Comparative analysis of haemodynamic and clinical outcomes between patients with and without shunt stenosis or occlusion showed that patients with fully patent shunts exhibited significant improvements in haemodynamic parameters compared to a lack of changes in the shunt stenosis-occlusion group. Also, those patients with patent shunts had improved late clinical outcomes, with lower rates of death/left ventricular assistance/transplantation or heart failure rehospitalisation at three-year follow-up (Supplementary Figure 5),36.
FUTURE STUDIES
Supplementary Table 1 summarises the ongoing and future studies.

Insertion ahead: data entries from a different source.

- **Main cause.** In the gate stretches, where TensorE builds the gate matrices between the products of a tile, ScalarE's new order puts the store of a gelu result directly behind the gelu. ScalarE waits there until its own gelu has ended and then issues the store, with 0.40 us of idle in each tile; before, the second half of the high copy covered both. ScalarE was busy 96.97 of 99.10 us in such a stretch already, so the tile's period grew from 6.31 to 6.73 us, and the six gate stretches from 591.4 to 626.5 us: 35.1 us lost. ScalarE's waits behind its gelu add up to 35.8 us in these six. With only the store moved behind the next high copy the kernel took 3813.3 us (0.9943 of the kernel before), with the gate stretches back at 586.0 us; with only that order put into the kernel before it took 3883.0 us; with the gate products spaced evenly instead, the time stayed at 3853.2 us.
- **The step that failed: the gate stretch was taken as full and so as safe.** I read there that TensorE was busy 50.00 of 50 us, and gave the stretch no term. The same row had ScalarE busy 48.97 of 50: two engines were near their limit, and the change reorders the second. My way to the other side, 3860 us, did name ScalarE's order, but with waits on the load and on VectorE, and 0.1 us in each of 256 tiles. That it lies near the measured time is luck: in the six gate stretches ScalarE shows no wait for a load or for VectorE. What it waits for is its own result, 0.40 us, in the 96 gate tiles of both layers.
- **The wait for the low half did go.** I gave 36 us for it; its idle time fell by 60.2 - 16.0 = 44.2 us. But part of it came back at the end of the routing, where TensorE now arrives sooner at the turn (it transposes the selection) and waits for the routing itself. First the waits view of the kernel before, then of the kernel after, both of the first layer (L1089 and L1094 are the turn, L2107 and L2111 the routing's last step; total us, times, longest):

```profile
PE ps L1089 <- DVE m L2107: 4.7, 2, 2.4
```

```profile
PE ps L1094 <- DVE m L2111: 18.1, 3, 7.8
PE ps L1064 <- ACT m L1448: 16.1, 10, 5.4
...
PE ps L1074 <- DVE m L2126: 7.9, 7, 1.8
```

Clinical implications and future directions
Current evidence for interatrial shunting is based on observational studies and small randomised trials showing the feasibility, safety and preliminary efficacy in patients with PAH and left HF. These data seem to be insufficient to modify current clinical practice but support the use of interatrial shunting as a palliative therapy in selected patients with PAH and left HF who remain symptomatic despite optimal treatment based on current guidelines. Several ongoing randomised trials will provide definite evidence about the exact role of this therapy for the treatment of HF patients. If further substantiated and associated with improved clinical outcomes, device-mediated left-to-right atrial shunting would offer an important new approach to treatment of this population.
Conclusions
In PAH patients, AS can be considered as a palliative therapy in non-responders to available therapies. Careful patient selection and limiting the size of the atrial septal defect appear to be key in order to avoid major periprocedural complications and death. Also, new permanent devices are currently being evaluated in order to ensure shunt patency over time. In left HF patients, interatrial shunting with different permanent devices has been shown to be a feasible and safe therapy in patients with chronic left HF who remain symptomatic despite optimal medical/device therapy. Also, preliminary efficacy data, with significant improvements in functional status, exercise capacity and quality of life, have provided the rationale for designing large randomised trials (currently ongoing) in order to determine further the efficacy of this new therapy for reducing major cardiovascular events in patients with chronic HF.
Acknowledgements
J. Rodés-Cabau holds the Research Chair “Famille Jacques Larivière” for the Development of Structural Heart Disease Interventions.
Conflict of interest statement
J. Lindenfeld, A. Bayés-Genis, and J. Rodés-Cabau are consultants for V-Wave Inc. The other authors have no conflicts of interest to declare.